Гназды отошли порядком, когда Флор оглянулся. И тут же возбуждённо похлопал по плечам братьев, кивнув на Коштику. Тот медленно тянул ко лбу руку, из последней мочи творя крестное знамение. Затаив дыхание, братья проследили движение неуклюжей руки. Оно и отняло остатки жизни. Коштика судорожно дёрнулся – и рука замерла, не дойдя до живота.
– А то и помянуть… – задумчиво пробормотал Фрол, более не оборачиваясь к разбойничку. Пусть лежит. Волки приберут.

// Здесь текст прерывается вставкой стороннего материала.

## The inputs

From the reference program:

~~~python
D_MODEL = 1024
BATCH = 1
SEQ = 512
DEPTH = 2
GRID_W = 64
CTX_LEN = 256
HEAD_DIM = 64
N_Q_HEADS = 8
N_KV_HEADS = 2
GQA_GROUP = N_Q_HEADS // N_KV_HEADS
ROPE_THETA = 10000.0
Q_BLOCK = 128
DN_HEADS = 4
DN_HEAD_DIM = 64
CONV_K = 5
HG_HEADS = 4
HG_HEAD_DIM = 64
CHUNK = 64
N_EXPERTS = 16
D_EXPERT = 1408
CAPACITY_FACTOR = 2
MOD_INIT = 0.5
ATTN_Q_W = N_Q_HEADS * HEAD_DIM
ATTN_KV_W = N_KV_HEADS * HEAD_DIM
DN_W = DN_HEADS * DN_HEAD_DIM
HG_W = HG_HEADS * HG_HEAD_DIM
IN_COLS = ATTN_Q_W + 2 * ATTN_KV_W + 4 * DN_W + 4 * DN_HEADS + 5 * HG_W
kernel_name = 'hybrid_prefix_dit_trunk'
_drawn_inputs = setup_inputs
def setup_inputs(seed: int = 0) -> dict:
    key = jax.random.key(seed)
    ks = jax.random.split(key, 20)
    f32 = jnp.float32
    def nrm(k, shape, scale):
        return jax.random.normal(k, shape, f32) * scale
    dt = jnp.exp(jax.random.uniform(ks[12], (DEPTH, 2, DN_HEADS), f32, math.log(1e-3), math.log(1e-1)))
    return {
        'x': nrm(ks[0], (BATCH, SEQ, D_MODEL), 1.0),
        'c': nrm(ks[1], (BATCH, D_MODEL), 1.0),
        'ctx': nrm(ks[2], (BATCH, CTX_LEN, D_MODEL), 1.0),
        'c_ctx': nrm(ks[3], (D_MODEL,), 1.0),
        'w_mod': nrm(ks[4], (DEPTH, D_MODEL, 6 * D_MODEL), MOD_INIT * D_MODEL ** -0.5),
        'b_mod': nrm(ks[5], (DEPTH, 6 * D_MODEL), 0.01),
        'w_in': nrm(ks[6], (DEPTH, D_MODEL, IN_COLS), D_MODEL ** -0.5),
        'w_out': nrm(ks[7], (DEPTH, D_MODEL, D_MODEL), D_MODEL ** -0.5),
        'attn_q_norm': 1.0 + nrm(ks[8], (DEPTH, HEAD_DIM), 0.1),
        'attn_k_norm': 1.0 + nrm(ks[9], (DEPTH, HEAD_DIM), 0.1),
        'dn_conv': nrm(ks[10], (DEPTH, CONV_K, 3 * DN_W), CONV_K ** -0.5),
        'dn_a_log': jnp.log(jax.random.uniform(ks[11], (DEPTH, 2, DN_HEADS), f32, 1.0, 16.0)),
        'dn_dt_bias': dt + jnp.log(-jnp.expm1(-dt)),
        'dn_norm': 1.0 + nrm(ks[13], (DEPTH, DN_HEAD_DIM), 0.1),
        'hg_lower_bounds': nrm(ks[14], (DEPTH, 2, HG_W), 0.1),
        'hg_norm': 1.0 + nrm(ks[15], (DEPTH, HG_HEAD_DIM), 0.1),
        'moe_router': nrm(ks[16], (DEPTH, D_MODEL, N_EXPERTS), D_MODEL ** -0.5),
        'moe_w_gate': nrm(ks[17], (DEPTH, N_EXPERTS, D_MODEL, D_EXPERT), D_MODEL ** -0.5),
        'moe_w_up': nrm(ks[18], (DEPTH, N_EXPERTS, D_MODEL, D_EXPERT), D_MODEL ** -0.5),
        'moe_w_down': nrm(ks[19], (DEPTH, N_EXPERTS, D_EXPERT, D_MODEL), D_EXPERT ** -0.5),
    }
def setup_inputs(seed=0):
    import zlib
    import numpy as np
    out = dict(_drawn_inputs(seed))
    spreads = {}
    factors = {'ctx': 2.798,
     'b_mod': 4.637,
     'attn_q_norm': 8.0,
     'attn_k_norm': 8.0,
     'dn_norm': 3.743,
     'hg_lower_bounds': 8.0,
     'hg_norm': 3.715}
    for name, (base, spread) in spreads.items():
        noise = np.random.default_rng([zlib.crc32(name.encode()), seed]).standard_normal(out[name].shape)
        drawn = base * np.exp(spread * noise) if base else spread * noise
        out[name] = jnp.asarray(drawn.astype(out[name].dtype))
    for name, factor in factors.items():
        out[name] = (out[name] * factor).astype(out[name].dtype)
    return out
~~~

– Хлочевы ребята, – известил Иван своих, догнав уже медленно двинувшиеся сани. Вздрогнув, Стах повернул голову:
– Хлочевы? – и задумался. Они с Хартикой сидели возле укрытого попонами Василя, прижимаясь к нему боками, дабы согревать, прочие Гназды двигались верхом.
– Бросаем вражьих коней, – заметил Фрол, – а жаль… Конечно, поди, ищи их по лесу…
– Не из-за коня ли за нами охота? – помолчав, тихо проговорил Стах. В безветренном покое леса, где лишь полозья скрипели да тукали копыта, товарищи услышали и удивлённо воззрились на него.
– Сказывай, – после некоторого ожидания предложил Иван.
Сказывать Стаху не хотелось. Но пришлось. Раз такое дело, скрывать нельзя.
– По весне я Хлоча порешил, – признался он. Гназды вытаращили глаза:
– Это как же?
– Застрелил, – спокойно разъяснил младшенький. – А коня забрал. Поездил и продал. Перекрасил, подмазал, где надо, но…
Иван головой покачал:
– Да… Озорник ты у нас… Значит, никто не знал, а конь тебя выдал? Зачем взял-то?
– Нужда была…
– А с Хлочем у тебя как вышло? Напал он, что ль?
– Напал… – процедил Стах и отвернулся. Товарищи посмотрели на него – и больше спрашивать не решились.
По описаниям Жолы Вакры дорогу Гназды себе представляли. Так вот – по просеке, а у двойной сосны с обломанной макушкой – налево. Но при отгорающем закате и густеющих сумерках приходили на ум сомнения. Задержала молодцов баталия, что и говорить! Не то, что до лесной заимки – до сосны-то засветло не добраться. А в ночном лесу все макушки одинаковы. Кабы не младшенький…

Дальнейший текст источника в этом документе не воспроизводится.